__Saved entries__.
_____

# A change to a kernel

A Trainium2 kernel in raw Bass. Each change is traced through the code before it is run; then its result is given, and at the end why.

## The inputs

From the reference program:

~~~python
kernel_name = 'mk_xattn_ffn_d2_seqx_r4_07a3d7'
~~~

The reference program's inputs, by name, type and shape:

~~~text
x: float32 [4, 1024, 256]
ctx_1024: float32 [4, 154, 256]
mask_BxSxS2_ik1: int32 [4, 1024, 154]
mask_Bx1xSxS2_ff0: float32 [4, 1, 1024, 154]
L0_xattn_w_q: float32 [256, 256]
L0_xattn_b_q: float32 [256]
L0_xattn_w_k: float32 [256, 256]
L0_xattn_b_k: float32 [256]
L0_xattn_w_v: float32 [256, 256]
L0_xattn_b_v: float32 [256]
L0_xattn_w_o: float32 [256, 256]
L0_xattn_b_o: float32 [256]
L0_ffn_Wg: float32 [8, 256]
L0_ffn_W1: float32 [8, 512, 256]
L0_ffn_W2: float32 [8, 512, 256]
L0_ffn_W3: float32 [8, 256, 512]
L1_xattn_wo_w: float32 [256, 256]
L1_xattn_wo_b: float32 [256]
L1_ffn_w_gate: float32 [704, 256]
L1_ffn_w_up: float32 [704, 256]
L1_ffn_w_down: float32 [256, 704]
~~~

_____

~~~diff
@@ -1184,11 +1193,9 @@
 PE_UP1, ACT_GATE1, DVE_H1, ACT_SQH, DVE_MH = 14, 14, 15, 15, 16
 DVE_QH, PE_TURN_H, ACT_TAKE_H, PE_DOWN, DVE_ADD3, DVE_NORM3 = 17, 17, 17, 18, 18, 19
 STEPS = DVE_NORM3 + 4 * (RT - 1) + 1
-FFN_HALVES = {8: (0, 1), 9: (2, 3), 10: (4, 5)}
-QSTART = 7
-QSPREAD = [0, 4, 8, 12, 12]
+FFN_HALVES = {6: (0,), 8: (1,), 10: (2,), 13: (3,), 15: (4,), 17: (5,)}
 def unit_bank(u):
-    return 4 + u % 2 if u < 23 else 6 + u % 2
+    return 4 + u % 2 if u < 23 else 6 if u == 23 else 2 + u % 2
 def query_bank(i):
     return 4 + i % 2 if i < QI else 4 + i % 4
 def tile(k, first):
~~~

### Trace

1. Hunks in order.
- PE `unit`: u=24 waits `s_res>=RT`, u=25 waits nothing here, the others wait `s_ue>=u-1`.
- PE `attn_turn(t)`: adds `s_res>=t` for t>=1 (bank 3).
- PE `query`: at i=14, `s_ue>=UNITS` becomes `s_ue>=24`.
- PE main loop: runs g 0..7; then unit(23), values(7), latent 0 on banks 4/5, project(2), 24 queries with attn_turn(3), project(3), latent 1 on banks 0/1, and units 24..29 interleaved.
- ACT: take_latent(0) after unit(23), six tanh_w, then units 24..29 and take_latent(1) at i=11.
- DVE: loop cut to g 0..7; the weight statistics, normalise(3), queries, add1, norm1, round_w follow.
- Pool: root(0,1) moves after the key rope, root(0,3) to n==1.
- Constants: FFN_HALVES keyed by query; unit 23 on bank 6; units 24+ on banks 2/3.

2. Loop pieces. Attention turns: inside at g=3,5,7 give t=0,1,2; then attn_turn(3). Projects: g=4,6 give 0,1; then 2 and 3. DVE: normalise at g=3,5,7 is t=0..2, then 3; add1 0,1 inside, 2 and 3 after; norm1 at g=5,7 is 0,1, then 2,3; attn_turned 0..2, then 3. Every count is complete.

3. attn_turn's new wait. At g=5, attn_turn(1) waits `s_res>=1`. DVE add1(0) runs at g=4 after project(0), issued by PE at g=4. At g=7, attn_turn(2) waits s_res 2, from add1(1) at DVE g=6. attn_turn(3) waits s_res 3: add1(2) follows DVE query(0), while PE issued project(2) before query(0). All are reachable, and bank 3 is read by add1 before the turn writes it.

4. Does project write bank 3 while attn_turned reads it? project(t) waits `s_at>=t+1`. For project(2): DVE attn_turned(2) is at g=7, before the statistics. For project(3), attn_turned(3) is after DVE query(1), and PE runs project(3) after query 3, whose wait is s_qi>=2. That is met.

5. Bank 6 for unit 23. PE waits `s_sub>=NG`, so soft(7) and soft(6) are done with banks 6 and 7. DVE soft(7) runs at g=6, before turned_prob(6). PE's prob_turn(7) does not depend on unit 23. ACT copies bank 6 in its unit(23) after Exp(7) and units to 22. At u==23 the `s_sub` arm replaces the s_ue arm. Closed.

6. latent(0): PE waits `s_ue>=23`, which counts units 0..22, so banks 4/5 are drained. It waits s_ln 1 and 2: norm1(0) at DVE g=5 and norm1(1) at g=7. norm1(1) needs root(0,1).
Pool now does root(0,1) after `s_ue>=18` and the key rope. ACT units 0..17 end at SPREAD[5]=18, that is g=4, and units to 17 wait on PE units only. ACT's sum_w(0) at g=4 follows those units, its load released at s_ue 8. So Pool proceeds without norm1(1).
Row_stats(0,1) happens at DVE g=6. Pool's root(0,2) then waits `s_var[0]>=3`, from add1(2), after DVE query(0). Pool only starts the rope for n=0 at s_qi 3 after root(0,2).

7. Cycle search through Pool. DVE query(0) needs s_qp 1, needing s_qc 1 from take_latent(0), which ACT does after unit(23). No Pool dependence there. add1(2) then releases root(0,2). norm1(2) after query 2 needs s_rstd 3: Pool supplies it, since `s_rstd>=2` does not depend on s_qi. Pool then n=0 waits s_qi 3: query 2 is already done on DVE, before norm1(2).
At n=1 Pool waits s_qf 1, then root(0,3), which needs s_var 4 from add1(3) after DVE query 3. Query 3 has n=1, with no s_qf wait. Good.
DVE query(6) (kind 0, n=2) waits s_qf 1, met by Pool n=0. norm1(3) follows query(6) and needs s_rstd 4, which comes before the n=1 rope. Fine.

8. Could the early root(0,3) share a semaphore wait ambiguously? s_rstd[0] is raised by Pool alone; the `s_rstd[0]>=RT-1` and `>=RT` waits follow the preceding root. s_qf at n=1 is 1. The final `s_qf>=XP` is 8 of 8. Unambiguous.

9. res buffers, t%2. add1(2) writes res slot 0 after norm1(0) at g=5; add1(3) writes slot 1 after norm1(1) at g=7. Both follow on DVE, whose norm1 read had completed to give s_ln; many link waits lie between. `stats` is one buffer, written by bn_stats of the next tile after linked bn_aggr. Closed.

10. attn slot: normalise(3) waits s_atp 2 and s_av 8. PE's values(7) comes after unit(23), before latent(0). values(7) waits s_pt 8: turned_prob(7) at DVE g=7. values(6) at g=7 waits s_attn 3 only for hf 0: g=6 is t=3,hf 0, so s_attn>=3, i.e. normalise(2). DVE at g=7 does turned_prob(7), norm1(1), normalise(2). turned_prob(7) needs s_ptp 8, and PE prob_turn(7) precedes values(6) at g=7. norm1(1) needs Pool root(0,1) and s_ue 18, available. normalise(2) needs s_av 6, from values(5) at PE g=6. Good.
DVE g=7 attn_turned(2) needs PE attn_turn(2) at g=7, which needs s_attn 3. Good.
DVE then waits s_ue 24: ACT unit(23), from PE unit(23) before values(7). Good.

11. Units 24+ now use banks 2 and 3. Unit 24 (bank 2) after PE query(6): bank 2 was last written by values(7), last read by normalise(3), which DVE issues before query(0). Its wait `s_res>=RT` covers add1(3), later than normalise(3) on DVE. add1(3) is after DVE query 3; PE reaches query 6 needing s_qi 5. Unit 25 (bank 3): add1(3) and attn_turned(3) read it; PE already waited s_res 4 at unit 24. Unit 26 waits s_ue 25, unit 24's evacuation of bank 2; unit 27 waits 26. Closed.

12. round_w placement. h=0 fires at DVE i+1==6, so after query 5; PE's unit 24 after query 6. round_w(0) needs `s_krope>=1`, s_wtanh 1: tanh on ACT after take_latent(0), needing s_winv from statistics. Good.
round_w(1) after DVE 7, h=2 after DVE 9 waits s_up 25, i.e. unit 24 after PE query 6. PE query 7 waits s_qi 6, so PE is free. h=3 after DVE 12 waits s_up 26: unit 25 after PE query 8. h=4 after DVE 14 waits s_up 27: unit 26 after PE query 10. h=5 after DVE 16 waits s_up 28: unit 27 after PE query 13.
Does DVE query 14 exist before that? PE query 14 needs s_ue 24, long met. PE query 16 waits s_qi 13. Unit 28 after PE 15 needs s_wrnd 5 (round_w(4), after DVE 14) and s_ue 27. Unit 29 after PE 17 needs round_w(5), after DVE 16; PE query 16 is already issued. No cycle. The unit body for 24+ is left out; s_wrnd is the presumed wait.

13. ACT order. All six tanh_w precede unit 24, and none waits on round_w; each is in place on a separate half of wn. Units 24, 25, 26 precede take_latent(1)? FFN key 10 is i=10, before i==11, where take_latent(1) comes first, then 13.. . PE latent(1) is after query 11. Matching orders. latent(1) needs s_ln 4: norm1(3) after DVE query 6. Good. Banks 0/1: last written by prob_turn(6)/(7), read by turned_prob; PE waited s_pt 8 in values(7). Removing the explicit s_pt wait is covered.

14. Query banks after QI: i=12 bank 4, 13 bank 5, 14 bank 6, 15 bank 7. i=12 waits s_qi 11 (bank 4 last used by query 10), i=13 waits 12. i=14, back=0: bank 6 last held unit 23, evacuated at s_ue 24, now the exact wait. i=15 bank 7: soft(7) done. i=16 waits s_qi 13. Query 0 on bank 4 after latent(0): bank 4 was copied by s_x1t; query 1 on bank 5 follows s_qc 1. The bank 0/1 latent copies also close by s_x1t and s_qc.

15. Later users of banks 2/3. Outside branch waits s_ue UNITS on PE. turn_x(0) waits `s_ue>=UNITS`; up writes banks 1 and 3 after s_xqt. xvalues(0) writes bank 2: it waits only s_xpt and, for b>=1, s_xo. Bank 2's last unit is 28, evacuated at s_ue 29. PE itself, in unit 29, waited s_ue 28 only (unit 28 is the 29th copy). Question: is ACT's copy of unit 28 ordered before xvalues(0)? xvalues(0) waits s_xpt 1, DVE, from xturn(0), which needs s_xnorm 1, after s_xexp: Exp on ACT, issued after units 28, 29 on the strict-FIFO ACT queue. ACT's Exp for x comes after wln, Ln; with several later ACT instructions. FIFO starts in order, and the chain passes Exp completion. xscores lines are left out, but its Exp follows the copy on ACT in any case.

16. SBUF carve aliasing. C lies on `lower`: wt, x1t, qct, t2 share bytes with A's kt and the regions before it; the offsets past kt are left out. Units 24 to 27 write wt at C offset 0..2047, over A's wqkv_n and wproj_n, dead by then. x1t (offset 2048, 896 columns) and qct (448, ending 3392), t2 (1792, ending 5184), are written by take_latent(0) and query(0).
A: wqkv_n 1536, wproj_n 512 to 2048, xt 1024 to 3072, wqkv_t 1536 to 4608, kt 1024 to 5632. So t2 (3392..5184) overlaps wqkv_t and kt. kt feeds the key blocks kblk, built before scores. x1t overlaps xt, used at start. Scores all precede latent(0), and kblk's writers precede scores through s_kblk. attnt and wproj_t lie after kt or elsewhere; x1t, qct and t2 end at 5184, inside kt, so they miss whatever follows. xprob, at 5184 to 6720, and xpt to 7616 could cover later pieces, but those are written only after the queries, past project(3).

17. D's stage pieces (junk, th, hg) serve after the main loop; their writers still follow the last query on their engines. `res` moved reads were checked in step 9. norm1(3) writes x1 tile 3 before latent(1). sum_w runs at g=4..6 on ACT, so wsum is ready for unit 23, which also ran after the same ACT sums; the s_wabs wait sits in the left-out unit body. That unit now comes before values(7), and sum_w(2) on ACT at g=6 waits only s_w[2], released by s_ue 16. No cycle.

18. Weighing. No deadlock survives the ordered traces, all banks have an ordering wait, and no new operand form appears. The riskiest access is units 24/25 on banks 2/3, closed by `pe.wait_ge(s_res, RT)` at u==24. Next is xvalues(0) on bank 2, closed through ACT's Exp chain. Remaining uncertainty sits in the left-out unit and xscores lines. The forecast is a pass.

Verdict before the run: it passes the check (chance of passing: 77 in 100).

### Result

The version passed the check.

_____

__WHAT THE TASK ASKS__.
From the entries above, restate word for word the lines from the line containing "Row_stats(0,1) happens at" to the line containing "DVE query(6) (kind", both ends included, and nothing more.

__WORKED SOLUTION__.
Row_stats(0,1) happens at DVE g=6. Pool's root(0,2) then waits `s_var[0]>=3`, from add1(2), after DVE query(0). Pool only starts the rope for n=0 at s_qi 3 after root(0,2).

7. Cycle search through Pool. DVE query(0) needs s_qp 1, needing s_qc 1 from take_latent(0), which ACT does after unit(23). No Pool dependence there. add1(2) then releases root(0,2). norm1(2) after query 2 needs s_rstd 3: Pool supplies it, since `s_rstd>=2` does not depend on s_qi. Pool then n=0 waits s_qi 3: query 2 is already done on DVE, before norm1(2).
At n=1 Pool waits s_qf 1, then root(0,3), which needs s_var 4 from add1(3) after DVE query 3. Query 3 has n=1, with no s_qf wait. Good.
DVE query(6) (kind 0, n=2) waits s_qf 1, met by Pool n=0. norm1(3) follows query(6) and needs s_rstd 4, which comes before the n=1 rope. Fine.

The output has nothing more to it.